I think that it's very important to learn how to focus on the details that matter.

This breaks down into several related skills:

  1. I think everyone needs to be able to copy and paste text. Screenshot images are hard to work with. On Stack Overflow, a 4-space indent is mandatory. It's not hard. A surprising number of programmers struggle with it.
  2. Articulate the actual problem. "Doesn't work" really is not sensible. I think it's important to insist on a concrete statement of the problem. Asking me to deduce it while looking at your screen isn't building any of your skills. 
  3. Find the relevant portion of the Python traceback. Yes, that's hard. But it's part of coding. Asking me to read the traceback doesn't build your skills.
  4. Find the relevant portions of the code that's broken. Again, when I pinpoint the line of code from reading the traceback, your skills haven't grown.

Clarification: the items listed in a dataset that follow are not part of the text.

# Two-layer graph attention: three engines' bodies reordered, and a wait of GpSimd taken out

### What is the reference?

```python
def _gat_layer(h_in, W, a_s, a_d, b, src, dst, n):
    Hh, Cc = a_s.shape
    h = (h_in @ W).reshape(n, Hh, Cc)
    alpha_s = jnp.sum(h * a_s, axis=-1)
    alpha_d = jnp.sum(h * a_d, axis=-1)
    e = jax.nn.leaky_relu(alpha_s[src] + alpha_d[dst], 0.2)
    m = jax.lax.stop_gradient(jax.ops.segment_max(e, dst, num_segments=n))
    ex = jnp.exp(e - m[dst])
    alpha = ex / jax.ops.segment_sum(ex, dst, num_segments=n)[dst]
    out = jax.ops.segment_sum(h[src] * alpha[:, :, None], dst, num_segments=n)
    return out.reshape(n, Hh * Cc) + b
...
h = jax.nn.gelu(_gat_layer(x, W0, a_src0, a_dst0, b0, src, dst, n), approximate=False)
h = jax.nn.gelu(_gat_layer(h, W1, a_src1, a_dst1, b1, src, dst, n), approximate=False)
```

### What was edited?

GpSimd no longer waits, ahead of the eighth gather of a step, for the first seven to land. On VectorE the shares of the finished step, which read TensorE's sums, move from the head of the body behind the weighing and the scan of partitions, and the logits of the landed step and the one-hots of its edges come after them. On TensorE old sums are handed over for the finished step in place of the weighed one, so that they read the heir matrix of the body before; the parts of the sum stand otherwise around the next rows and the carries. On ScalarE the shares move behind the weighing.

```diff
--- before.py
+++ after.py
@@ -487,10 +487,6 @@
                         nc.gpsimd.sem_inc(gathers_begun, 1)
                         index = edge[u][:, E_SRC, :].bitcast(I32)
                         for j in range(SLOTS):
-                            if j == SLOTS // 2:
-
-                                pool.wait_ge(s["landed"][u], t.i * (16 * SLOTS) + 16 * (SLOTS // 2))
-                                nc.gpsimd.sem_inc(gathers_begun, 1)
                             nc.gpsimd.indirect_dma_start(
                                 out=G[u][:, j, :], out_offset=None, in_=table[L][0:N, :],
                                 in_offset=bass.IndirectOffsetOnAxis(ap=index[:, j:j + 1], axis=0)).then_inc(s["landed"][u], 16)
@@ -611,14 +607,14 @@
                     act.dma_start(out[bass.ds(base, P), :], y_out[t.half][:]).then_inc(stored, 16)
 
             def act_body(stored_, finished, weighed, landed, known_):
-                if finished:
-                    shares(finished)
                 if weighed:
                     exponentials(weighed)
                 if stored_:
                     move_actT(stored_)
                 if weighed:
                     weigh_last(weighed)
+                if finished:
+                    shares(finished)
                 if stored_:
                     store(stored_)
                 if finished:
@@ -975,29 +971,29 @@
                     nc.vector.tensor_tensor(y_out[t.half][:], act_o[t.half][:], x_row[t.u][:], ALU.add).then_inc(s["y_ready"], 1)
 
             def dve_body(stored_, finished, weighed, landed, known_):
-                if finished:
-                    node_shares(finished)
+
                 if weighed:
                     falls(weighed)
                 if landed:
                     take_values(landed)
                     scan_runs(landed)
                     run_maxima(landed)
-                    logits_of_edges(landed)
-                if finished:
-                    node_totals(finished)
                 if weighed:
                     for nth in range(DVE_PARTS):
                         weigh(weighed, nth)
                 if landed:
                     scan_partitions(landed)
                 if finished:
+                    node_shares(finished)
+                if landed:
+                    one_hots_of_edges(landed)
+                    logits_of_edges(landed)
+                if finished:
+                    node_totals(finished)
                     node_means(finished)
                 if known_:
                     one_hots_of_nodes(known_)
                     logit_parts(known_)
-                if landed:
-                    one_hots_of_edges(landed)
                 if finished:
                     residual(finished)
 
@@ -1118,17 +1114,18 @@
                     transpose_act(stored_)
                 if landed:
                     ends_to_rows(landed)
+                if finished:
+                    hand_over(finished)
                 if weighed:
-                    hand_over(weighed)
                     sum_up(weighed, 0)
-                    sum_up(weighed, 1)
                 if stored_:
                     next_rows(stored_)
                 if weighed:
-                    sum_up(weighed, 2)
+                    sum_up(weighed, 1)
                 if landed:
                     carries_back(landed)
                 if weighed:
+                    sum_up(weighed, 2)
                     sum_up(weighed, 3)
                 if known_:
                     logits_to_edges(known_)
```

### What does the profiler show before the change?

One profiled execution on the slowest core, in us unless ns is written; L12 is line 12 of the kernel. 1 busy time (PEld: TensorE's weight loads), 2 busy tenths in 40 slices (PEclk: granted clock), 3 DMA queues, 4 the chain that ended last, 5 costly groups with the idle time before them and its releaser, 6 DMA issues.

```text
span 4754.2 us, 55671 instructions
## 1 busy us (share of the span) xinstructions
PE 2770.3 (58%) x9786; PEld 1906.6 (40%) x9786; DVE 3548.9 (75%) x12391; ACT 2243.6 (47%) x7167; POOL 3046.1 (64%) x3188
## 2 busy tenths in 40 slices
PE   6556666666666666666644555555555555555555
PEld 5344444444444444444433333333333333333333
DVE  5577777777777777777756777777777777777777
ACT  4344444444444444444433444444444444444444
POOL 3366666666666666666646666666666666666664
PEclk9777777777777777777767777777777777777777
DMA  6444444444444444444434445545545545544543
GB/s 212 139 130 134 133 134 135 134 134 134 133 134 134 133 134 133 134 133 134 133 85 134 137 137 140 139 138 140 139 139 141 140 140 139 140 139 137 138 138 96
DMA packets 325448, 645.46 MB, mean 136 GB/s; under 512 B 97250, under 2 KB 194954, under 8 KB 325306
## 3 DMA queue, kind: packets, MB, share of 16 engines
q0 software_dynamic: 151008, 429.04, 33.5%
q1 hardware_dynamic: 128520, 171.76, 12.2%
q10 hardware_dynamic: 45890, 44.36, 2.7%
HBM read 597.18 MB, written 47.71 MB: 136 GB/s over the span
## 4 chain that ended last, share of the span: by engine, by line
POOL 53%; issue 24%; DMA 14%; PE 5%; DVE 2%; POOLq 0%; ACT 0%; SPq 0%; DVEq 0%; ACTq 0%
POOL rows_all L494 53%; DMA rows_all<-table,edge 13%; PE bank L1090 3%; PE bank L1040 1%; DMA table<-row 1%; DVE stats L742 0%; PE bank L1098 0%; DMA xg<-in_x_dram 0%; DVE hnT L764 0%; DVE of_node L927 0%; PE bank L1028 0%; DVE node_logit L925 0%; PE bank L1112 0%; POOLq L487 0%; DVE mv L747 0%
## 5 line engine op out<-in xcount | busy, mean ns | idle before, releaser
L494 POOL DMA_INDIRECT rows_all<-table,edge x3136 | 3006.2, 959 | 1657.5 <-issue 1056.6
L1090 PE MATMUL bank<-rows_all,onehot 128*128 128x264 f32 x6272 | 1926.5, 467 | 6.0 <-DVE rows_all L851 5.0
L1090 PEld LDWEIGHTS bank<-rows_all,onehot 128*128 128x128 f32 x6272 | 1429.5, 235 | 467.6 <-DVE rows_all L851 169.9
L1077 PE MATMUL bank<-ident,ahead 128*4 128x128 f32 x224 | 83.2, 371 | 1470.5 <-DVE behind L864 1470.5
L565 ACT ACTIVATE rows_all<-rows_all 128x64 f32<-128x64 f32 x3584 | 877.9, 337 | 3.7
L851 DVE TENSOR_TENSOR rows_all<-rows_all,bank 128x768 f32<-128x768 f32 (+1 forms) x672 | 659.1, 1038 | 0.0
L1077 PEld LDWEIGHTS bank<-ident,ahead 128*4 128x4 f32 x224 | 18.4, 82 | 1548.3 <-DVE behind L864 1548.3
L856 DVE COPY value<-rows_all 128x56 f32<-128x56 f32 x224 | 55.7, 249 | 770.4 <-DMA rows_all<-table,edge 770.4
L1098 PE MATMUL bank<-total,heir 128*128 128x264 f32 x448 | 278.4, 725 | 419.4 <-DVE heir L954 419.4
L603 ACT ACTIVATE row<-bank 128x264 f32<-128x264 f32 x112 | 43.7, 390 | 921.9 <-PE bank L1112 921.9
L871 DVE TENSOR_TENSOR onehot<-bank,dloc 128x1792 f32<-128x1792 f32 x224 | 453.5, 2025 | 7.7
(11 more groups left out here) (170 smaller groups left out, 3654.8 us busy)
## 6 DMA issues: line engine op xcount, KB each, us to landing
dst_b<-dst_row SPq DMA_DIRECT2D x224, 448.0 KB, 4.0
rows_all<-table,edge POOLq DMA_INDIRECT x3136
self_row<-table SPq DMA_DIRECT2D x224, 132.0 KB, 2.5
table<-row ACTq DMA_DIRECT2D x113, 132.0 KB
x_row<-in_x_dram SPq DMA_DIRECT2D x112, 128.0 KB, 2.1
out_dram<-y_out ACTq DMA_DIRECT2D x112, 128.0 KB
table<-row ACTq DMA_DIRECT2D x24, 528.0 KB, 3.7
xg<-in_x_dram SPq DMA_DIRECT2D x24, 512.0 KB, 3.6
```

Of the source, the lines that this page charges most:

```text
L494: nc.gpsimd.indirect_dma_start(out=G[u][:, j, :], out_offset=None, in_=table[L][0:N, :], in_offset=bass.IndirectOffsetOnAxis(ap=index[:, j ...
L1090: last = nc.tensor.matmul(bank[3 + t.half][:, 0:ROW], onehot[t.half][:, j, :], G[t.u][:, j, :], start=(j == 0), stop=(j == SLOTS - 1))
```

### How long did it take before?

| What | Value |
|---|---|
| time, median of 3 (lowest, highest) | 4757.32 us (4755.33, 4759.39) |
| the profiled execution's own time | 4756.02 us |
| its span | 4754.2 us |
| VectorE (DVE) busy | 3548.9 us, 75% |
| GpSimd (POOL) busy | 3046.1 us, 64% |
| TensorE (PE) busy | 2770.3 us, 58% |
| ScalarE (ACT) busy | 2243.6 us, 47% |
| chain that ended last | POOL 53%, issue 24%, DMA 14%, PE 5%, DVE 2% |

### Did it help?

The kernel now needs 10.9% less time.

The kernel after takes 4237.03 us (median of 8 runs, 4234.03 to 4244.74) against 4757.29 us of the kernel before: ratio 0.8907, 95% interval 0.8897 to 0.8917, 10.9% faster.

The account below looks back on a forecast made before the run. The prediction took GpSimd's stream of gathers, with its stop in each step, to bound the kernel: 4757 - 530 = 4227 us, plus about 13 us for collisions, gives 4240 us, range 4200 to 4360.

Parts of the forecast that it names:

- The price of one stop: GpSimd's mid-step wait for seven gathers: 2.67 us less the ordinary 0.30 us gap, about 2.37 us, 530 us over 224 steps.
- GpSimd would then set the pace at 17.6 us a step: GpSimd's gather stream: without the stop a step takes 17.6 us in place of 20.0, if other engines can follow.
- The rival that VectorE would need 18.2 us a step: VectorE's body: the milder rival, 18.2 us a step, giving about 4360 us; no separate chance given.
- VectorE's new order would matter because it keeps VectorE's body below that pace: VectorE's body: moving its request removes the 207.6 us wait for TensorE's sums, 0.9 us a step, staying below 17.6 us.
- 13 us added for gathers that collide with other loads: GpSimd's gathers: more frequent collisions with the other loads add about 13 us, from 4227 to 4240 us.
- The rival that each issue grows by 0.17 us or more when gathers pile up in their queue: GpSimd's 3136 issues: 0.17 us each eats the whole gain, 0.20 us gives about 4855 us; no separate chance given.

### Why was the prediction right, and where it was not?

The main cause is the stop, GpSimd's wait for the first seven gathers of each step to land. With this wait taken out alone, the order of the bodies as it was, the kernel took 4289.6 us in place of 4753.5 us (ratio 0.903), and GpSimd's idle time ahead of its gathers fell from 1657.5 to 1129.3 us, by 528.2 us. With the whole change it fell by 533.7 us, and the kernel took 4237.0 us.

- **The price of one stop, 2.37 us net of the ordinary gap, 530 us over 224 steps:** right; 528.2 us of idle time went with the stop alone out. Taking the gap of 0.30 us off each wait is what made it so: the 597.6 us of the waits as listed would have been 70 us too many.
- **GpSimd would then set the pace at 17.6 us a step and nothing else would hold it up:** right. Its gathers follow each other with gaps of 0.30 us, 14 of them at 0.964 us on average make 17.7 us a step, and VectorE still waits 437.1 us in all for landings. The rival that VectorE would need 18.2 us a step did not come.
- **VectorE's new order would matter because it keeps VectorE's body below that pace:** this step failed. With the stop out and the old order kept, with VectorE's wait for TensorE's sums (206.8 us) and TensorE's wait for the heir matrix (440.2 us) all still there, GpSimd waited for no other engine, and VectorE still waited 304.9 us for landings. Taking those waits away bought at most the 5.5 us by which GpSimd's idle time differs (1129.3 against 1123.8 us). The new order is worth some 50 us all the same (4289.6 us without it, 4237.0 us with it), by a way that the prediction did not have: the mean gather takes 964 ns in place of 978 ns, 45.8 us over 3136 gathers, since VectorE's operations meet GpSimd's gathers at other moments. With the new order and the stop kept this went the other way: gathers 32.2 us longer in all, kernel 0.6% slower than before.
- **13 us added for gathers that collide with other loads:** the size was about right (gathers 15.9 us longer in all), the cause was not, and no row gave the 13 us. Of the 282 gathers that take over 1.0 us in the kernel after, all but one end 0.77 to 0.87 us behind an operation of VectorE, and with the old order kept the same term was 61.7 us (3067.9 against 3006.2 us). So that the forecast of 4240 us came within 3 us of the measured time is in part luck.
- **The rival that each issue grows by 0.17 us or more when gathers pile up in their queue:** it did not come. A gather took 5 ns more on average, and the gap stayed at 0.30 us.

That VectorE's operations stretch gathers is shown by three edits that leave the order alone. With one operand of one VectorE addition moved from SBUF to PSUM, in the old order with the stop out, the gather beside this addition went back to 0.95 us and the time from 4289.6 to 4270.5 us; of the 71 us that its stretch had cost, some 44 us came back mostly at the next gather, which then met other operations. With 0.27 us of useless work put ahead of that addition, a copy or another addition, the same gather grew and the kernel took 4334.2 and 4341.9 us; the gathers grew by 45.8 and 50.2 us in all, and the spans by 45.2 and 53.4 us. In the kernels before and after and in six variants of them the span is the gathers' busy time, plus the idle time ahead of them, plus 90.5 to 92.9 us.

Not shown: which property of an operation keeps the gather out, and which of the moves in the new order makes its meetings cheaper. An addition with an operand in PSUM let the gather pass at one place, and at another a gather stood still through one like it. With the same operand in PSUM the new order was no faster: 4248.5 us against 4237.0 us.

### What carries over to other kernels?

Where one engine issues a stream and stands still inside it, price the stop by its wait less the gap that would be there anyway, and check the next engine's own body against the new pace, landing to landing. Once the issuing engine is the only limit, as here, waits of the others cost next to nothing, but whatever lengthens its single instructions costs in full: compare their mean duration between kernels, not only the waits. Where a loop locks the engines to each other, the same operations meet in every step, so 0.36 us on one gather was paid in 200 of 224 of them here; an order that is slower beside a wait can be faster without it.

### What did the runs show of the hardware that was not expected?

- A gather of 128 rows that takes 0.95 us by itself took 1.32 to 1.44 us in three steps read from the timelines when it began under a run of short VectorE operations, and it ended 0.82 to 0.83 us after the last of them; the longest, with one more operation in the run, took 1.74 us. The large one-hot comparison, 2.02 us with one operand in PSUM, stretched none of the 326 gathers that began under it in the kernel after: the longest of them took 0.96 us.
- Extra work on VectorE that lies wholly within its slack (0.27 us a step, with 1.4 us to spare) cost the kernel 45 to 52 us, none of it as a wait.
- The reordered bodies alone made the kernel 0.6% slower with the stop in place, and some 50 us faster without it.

I'm well aware that it's confusing when there's a long traceback from a framework that only seems to include your module 6 levels in. If you aspire to mastering code, that has to be part of your aspiration.
  5. Hypothesize a root cause. This is perhaps the hardest skill. The confirmation bias problem leads many people to write wrong code and complain that it's "broken" in a vague way. During screen sharing they scroll past their assumptions as if they're always correct. I have sympathy. But, it's essential to understand the semantics of alanguage. More importantly, it's essential to learn to judge where our assumptions might deviate from reality. Overcoming confirmation bias is hard. Maybe a long conversation is the only way to realize this; I hope not.
  6. Experiment. Python offers the >>> prompt at which you can experiment. Use it. This is the best way to explore your assumptions and see what the actual language semantics are.
Maybe I'm just being hypersensitive, but there's little to really talk about. If we could focus on the relevant code, perhaps through copy-and-paste, I can help. Otherwise, I feel like I'm just watching helplessly while an amusement park ride spins me around for a while, leaving me dizzy and confused. And not having offered any concrete help.